»»
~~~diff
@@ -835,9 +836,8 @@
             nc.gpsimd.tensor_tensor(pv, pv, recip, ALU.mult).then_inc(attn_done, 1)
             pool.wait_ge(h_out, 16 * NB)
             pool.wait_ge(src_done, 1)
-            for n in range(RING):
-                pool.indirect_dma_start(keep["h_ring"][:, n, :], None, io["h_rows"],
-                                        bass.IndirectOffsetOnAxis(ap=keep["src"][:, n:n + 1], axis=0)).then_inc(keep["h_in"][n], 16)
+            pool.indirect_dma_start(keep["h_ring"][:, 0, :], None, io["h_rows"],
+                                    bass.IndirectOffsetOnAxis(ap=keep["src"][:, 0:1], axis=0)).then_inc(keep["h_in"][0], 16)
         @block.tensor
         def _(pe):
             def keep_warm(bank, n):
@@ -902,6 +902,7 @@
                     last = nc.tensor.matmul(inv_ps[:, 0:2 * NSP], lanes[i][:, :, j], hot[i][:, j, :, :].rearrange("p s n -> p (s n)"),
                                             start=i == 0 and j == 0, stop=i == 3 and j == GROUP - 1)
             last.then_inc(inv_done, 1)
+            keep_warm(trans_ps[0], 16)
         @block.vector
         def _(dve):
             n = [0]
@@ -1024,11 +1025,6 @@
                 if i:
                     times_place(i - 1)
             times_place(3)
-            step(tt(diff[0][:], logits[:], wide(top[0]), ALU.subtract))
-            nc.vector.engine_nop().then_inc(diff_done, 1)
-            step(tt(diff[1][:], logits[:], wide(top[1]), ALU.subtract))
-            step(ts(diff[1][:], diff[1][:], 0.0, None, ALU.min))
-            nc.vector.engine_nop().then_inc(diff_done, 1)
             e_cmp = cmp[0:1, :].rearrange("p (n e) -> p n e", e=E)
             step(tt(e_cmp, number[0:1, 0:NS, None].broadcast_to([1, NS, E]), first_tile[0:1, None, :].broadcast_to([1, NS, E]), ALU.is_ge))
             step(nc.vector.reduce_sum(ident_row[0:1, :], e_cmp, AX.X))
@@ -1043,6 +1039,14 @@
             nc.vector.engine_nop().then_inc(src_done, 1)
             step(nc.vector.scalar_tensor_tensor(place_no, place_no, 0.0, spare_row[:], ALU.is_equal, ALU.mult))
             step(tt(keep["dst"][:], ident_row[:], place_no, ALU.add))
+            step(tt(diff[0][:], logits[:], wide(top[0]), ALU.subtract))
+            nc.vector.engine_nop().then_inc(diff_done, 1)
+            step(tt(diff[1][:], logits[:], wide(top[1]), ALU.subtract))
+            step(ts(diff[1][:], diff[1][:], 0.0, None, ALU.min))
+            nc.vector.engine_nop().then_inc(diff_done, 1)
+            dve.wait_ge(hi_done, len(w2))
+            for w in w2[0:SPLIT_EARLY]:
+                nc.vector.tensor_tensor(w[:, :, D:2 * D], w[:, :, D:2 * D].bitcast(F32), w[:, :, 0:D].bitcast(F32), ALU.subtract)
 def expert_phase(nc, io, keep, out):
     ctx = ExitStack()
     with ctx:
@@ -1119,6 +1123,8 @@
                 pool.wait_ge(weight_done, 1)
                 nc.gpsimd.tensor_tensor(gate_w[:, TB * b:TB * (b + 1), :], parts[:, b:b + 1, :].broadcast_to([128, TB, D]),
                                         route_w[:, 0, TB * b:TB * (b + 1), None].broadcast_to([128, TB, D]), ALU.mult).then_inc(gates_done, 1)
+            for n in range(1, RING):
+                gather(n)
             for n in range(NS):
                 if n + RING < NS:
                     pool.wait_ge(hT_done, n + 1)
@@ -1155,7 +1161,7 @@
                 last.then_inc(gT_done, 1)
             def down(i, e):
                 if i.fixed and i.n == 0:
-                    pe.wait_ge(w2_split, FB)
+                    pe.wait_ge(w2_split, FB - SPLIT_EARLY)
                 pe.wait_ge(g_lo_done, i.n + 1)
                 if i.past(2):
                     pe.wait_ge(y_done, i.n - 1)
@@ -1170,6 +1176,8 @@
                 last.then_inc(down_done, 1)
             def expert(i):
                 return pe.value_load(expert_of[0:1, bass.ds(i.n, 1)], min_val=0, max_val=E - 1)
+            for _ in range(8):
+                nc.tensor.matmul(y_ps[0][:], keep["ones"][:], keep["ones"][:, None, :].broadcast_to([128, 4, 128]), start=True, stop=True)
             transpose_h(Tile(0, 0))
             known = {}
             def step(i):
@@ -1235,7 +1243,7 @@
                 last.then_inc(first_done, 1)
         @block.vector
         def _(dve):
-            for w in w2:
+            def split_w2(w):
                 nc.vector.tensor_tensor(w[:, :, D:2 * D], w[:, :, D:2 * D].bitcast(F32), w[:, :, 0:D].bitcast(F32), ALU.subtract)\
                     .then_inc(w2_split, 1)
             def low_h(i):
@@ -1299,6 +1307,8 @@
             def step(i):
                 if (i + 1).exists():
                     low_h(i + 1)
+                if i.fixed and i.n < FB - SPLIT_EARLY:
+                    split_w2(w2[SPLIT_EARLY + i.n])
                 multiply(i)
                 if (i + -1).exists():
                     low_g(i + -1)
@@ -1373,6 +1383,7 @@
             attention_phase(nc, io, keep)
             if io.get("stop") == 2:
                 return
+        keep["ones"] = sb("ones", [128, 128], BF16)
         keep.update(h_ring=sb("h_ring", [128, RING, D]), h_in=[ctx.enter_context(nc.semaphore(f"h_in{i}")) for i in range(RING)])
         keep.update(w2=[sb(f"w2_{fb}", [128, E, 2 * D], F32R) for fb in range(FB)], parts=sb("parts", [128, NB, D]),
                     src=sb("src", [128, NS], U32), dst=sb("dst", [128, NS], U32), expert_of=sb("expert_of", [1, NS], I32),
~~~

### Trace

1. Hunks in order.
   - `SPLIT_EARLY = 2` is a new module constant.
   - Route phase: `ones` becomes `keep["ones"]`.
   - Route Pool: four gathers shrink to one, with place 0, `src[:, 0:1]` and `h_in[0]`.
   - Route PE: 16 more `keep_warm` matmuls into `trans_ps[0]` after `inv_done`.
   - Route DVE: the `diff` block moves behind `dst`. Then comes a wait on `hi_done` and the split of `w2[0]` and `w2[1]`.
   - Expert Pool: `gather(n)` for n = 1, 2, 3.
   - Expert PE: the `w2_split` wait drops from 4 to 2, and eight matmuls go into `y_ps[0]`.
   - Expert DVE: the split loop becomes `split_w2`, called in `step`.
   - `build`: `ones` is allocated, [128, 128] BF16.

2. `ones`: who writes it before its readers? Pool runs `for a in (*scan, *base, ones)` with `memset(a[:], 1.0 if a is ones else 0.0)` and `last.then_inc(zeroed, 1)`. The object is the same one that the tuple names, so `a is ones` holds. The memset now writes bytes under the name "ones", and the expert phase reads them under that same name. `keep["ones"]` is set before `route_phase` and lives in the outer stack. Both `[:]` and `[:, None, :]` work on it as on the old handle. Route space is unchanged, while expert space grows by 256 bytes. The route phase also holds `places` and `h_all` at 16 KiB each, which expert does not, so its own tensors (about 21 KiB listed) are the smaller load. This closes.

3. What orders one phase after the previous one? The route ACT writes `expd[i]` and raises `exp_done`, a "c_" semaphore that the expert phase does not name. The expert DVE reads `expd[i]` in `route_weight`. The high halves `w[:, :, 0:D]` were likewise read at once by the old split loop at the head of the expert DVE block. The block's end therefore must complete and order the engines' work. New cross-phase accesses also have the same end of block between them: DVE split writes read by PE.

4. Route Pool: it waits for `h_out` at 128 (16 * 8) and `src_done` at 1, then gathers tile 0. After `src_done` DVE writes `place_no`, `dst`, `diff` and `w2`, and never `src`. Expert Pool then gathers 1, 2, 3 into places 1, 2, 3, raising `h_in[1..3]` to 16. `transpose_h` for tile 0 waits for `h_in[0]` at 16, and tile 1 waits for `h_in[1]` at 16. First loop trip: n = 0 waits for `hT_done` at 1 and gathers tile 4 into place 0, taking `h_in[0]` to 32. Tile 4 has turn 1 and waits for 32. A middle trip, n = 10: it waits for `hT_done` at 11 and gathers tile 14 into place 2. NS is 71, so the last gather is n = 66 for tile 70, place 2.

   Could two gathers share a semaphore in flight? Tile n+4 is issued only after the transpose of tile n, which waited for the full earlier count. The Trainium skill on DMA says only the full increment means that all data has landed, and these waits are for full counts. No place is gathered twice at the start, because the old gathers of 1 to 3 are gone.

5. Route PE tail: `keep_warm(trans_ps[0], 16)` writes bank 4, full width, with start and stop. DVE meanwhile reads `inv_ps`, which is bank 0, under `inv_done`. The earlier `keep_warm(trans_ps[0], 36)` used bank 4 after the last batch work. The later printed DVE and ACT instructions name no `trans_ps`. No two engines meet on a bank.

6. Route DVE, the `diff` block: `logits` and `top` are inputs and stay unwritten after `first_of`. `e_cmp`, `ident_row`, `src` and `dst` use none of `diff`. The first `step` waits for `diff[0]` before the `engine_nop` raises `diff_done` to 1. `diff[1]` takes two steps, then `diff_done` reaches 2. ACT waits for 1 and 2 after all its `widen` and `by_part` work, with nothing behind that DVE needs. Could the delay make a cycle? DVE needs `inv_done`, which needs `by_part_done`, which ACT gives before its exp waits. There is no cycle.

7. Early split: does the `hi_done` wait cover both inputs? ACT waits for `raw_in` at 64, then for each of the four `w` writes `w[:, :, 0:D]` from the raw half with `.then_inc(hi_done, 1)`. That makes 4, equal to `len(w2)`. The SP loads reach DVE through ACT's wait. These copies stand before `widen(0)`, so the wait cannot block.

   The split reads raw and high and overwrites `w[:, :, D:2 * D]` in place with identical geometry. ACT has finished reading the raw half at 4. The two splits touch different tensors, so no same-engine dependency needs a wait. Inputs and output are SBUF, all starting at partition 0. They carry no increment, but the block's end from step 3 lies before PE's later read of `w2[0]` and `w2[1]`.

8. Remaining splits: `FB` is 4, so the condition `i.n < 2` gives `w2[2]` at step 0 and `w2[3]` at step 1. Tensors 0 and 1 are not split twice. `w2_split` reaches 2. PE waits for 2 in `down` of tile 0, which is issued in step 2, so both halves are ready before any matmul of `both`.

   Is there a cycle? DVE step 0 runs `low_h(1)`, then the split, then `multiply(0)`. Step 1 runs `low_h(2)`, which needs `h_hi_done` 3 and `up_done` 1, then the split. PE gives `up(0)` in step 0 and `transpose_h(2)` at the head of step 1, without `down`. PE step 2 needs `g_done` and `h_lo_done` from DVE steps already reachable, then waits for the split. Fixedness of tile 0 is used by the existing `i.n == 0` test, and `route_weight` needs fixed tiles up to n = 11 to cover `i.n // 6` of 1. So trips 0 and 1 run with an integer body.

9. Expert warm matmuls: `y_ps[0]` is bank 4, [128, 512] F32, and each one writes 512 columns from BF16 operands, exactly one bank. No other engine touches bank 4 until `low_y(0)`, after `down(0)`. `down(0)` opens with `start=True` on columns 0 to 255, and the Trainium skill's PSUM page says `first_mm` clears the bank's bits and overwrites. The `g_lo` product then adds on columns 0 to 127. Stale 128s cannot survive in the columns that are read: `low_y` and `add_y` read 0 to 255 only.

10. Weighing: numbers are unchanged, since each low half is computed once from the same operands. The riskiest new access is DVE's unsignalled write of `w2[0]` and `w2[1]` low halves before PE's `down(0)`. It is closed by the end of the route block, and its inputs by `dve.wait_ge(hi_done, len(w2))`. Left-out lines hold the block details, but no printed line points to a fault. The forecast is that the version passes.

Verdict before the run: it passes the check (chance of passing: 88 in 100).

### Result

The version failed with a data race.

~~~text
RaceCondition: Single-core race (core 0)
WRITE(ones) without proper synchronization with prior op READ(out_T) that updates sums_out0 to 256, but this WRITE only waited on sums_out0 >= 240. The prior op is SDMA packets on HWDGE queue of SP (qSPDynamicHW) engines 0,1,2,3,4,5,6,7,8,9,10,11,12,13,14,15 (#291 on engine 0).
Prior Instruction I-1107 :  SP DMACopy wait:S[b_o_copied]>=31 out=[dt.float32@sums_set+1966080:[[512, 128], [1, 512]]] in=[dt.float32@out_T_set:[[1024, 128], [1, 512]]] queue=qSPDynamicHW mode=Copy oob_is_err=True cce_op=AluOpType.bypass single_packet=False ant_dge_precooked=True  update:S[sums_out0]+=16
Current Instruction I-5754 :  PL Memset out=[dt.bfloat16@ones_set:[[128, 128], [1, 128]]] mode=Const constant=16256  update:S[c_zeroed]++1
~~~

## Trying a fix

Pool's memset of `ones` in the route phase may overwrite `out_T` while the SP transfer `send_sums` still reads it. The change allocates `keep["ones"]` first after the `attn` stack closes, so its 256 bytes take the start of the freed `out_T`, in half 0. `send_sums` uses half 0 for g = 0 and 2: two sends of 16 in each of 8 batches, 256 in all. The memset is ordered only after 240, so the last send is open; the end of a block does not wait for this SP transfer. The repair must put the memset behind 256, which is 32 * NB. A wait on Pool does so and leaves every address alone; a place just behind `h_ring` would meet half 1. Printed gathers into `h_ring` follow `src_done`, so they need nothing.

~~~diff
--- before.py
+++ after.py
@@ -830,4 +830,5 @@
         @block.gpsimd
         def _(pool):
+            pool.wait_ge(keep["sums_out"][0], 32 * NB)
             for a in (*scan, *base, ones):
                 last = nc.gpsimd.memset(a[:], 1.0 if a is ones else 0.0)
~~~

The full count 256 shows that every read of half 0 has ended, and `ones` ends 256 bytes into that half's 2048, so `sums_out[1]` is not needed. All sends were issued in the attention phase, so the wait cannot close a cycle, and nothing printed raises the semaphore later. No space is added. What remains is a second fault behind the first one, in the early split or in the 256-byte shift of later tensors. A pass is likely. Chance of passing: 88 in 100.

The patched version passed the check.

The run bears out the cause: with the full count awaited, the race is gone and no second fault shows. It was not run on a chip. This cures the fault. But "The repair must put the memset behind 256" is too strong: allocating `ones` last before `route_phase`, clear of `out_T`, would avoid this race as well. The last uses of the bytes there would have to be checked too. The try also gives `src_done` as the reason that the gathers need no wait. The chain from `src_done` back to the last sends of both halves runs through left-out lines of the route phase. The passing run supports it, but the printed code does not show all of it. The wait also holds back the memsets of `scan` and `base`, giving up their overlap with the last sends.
««
What the task requires: A word-for-word copy of the lines above from the one with "The split reads" through the one with "so the condition", inclusive, is the only output wanted.

Response for this exercise:
   The split reads raw and high and overwrites `w[:, :, D:2 * D]` in place with identical geometry. ACT has finished reading the raw half at 4. The two splits touch different tensors, so no same-engine dependency needs a wait. Inputs and output are SBUF, all starting at partition 0. They carry no increment, but the block's end from step 3 lies before PE's later read of `w2[0]` and `w2[1]`.

8. Remaining splits: `FB` is 4, so the condition `i.n < 2` gives `w2[2]` at step 0 and `w2[3]` at step 1. Tensors 0 and 1 are not split twice. `w2_split` reaches 2. PE waits for 2 in `down` of tile 0, which is issued in step 2, so both halves are ready before any matmul of `both`.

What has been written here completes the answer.